- INSTRUCTIONS FOR THE TASK -
Each line of the data below that includes the string "kernel" must be copied.

══ ENTRIES SHOWN ══

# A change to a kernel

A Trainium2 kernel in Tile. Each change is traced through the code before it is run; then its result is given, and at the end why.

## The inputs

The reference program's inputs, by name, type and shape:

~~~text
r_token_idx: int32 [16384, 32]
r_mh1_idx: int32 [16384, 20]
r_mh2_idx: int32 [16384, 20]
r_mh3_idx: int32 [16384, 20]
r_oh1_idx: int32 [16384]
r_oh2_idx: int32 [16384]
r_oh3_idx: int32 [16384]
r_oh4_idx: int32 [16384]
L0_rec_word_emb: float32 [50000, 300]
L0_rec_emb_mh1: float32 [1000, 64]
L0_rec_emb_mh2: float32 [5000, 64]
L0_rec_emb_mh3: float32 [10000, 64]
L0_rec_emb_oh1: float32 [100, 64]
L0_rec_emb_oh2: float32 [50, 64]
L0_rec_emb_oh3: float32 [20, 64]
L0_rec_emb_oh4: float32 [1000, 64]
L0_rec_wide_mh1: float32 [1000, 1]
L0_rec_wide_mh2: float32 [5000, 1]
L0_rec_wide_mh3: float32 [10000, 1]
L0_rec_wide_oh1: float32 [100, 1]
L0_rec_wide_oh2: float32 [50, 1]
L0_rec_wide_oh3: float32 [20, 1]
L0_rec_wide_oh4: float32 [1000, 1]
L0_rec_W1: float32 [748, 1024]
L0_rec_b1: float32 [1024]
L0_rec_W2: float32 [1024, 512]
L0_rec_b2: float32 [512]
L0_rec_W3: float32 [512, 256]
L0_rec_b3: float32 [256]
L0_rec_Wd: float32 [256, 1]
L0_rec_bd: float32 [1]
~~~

═══

- COMPLETED EXERCISE -
# A change to a kernel
A Trainium2 kernel in Tile. Each change is traced through the code before it is run; then its result is given, and at the end why.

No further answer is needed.